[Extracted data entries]
★ ★ ★ ★ ★
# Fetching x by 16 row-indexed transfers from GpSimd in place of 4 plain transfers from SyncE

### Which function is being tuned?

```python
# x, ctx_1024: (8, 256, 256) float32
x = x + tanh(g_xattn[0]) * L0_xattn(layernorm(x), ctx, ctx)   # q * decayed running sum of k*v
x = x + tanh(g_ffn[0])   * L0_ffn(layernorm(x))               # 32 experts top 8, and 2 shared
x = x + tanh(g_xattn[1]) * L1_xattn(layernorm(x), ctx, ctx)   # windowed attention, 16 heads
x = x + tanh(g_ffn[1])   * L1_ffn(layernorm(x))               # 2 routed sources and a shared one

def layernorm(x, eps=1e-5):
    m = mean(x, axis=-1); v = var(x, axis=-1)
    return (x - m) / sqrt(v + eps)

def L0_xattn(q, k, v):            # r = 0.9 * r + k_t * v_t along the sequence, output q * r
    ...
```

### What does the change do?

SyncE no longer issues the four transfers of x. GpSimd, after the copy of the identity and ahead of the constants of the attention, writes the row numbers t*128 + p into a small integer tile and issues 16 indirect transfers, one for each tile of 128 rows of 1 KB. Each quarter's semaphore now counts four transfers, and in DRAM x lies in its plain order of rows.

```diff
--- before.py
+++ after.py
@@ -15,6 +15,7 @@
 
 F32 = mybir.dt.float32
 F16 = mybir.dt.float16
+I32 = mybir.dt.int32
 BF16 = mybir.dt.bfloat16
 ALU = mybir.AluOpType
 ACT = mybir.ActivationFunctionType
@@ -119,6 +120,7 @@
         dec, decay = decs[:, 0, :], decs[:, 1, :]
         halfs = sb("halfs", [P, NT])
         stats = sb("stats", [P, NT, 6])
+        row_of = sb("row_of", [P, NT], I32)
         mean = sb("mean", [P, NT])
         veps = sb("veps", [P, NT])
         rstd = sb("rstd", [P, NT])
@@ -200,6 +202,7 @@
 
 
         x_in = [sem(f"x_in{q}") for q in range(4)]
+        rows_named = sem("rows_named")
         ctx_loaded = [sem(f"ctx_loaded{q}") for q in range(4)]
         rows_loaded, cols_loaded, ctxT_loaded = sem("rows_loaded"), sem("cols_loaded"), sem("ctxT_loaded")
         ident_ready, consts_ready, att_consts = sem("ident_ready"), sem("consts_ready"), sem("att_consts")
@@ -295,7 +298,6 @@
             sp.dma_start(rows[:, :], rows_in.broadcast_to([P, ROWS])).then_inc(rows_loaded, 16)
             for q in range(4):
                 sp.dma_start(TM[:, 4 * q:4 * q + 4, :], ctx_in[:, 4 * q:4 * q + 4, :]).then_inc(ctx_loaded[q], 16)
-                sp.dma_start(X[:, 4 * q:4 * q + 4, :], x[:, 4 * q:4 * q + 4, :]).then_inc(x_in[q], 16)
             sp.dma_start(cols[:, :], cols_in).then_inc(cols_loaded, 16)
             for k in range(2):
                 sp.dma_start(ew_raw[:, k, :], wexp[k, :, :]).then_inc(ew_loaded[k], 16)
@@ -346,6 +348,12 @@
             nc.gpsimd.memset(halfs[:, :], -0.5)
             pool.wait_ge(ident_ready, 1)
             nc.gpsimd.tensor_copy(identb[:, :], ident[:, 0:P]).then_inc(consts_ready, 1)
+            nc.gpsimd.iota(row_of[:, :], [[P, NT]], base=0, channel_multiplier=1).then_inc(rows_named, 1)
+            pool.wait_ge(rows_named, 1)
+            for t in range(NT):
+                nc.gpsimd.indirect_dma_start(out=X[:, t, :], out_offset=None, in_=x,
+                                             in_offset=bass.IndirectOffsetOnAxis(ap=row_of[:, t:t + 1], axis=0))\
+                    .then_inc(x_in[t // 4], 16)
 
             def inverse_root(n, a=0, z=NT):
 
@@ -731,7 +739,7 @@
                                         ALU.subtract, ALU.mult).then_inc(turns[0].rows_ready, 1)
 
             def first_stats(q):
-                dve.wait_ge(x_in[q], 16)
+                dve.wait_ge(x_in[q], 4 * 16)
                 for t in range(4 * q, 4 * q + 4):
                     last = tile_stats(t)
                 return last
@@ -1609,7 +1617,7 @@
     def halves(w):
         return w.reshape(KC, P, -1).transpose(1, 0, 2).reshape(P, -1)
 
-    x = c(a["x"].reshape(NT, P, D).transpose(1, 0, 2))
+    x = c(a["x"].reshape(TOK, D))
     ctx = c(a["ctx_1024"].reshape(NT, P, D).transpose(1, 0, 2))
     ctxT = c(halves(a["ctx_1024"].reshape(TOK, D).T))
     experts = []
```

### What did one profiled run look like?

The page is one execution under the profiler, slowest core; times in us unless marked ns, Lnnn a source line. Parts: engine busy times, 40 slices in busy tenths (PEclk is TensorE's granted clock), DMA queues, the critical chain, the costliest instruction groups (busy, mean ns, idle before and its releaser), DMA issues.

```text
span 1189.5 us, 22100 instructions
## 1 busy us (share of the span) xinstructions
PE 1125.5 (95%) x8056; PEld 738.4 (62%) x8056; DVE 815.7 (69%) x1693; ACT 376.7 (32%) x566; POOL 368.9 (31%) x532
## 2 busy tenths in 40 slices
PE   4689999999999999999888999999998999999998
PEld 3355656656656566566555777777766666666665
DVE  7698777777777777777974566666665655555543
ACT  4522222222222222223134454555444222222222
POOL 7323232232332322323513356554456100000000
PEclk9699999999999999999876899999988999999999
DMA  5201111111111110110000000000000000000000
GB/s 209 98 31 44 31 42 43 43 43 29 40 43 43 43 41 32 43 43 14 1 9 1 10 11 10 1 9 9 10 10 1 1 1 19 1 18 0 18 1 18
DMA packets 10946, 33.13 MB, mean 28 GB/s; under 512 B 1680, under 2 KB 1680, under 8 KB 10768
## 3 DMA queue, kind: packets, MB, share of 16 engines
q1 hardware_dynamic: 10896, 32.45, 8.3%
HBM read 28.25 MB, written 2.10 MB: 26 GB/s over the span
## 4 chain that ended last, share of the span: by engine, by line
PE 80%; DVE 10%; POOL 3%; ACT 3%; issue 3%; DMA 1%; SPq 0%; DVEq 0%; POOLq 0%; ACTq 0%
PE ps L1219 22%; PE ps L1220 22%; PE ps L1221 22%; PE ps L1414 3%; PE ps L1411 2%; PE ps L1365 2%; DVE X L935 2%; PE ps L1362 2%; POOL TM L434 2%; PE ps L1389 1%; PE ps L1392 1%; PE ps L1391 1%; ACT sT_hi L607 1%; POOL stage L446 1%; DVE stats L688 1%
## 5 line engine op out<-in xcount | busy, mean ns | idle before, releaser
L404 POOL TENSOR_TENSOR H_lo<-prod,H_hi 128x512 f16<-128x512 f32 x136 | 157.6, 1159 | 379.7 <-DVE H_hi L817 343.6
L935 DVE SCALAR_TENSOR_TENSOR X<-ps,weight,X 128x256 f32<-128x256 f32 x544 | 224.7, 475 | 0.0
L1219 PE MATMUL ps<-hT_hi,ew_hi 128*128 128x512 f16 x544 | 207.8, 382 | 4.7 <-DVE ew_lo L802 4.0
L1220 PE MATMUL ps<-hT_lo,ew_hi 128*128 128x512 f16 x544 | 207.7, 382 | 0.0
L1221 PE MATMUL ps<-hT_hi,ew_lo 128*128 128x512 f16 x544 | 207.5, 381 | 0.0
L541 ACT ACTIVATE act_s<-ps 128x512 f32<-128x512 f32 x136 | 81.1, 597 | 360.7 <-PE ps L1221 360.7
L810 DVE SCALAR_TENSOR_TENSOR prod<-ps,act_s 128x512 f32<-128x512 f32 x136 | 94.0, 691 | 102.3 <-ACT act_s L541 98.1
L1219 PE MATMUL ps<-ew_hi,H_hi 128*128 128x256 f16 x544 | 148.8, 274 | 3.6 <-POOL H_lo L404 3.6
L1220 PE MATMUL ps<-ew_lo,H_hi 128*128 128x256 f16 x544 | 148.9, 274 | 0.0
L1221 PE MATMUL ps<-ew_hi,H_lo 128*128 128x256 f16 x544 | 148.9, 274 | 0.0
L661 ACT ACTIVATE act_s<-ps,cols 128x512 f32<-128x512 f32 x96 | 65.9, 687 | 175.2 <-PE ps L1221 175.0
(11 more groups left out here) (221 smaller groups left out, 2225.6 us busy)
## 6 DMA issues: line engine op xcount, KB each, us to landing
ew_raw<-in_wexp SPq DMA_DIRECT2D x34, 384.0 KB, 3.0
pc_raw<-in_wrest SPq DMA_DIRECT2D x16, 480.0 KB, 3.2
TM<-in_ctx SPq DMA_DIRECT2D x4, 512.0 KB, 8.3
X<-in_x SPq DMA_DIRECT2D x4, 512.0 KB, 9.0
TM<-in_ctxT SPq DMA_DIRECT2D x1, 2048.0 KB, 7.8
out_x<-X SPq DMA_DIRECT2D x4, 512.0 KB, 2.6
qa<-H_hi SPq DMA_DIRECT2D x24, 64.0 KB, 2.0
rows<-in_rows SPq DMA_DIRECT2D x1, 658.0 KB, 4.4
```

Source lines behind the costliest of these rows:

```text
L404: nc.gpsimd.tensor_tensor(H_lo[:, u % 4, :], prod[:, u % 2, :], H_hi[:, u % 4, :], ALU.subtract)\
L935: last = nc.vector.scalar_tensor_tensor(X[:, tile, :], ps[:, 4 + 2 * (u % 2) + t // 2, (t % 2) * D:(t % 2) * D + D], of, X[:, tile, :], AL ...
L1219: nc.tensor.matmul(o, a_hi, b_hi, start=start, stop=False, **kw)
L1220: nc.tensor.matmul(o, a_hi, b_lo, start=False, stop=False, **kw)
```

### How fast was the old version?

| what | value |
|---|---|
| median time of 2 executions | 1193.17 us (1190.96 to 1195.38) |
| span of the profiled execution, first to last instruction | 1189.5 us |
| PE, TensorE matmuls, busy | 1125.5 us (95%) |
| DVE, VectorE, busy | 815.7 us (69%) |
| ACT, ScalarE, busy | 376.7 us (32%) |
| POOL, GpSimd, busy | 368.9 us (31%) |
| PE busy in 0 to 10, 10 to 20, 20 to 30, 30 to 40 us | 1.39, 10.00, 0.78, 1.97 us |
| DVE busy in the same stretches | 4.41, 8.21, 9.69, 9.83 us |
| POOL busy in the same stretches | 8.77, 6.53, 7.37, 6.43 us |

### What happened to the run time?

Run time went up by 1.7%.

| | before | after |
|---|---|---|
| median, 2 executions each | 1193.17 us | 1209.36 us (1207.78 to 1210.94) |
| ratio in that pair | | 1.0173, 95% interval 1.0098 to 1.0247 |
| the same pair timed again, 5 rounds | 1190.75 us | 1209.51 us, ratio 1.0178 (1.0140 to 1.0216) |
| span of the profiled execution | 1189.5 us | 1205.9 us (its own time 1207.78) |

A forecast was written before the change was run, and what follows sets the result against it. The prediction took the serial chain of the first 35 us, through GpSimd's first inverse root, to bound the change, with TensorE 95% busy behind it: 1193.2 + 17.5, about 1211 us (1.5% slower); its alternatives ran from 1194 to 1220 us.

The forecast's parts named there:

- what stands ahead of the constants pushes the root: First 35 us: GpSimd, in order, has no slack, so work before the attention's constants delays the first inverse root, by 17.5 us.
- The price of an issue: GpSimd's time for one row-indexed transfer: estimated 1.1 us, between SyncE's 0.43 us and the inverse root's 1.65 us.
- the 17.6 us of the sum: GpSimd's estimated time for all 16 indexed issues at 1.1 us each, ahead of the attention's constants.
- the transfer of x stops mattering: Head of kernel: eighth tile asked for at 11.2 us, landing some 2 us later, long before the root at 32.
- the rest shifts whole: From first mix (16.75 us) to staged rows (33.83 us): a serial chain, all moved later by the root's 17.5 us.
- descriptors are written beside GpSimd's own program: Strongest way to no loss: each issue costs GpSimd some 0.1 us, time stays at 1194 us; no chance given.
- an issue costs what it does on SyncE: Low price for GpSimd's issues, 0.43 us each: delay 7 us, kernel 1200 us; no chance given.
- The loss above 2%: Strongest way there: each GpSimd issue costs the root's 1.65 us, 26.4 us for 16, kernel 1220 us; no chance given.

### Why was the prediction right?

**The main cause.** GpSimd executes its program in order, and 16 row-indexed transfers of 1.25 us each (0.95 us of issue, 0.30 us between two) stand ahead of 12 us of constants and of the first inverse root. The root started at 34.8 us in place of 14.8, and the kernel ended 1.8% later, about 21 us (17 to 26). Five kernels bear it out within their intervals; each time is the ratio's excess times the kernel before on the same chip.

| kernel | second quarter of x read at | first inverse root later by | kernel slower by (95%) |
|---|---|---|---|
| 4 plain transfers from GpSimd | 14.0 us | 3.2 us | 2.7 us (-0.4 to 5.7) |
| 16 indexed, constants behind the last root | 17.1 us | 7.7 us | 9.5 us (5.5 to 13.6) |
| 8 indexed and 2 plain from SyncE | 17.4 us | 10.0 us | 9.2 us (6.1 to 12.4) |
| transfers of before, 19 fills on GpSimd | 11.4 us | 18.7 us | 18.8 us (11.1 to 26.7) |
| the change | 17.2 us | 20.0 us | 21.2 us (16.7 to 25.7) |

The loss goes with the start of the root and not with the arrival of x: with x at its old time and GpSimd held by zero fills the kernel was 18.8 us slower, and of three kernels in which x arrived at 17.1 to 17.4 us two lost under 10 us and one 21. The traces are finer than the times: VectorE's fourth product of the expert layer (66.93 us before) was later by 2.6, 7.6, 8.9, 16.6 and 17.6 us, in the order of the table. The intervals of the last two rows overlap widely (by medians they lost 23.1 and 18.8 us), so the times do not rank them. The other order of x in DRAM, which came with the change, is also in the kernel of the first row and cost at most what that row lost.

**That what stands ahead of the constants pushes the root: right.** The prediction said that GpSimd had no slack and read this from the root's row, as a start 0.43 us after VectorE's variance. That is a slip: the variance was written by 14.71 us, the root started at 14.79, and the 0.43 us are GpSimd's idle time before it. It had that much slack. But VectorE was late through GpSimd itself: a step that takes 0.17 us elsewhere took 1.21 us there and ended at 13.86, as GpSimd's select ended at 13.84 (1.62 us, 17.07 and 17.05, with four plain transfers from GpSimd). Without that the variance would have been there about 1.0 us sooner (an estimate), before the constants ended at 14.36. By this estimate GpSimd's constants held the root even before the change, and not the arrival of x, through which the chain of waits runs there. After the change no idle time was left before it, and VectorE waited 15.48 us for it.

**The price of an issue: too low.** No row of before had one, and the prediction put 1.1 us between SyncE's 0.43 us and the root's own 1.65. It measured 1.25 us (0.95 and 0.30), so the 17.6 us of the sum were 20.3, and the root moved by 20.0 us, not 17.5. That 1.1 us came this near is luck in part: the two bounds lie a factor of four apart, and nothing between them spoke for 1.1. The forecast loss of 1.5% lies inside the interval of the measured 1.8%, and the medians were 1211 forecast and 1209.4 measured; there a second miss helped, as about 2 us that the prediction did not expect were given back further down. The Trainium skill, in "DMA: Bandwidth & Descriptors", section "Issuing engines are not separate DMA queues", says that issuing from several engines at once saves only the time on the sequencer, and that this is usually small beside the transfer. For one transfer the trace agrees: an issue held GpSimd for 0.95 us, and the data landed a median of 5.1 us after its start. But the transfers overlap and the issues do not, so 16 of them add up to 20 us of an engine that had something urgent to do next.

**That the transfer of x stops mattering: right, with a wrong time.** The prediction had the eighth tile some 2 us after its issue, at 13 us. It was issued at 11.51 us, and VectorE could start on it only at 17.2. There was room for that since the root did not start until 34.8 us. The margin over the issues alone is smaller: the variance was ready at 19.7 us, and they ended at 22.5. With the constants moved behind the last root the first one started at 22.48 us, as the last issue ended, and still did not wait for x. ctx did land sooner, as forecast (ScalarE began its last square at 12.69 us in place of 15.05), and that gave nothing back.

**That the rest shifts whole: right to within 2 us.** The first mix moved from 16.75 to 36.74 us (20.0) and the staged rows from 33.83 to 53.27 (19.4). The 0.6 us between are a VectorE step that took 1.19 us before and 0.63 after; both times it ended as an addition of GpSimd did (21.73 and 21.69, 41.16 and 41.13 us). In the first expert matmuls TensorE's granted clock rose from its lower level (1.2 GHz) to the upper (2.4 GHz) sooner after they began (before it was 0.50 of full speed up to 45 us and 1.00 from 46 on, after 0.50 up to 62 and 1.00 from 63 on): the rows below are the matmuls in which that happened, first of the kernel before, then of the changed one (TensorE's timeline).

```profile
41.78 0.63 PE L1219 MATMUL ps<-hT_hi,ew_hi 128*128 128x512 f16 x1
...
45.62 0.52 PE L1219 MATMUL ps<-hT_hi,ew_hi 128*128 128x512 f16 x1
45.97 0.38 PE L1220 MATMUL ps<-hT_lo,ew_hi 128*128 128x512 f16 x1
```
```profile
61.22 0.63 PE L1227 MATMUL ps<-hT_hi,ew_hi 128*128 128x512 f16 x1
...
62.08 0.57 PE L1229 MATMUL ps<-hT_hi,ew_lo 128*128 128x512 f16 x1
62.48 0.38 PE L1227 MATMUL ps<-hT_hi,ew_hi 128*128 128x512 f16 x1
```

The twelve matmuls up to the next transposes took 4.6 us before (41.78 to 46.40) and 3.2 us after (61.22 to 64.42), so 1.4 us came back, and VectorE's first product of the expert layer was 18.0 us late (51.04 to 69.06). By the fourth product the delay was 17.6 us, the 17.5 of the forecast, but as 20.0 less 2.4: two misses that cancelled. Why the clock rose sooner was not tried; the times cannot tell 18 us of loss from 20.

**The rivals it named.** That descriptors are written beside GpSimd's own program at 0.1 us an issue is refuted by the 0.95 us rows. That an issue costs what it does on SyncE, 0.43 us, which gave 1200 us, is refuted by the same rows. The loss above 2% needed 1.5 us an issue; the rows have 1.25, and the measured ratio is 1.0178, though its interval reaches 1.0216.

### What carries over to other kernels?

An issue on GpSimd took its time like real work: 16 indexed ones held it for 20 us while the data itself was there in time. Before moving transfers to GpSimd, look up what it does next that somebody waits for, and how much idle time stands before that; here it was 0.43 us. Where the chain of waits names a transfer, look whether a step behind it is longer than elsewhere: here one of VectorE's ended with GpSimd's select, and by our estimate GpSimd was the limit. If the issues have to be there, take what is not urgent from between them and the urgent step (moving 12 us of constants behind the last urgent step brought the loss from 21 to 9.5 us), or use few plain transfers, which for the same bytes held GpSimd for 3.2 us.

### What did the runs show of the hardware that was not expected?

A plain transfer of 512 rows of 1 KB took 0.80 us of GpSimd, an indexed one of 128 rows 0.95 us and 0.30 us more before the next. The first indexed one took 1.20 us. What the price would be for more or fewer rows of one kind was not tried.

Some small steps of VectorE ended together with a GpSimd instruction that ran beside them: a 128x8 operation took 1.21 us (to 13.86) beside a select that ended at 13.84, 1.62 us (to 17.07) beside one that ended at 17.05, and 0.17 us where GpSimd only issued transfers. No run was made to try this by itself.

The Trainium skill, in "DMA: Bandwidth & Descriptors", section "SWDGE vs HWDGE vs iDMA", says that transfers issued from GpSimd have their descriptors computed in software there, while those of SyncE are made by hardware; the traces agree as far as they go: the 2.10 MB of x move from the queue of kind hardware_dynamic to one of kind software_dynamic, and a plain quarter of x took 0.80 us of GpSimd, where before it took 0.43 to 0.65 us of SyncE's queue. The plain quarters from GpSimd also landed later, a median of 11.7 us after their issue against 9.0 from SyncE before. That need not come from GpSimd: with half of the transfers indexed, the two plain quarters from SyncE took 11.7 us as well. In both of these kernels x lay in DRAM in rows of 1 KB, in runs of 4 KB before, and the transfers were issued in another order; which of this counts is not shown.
★ ★ ★ ★ ★
Requirement - Above are some records. Report the number of their lines that include "tried", and add nothing else.

Task result - 2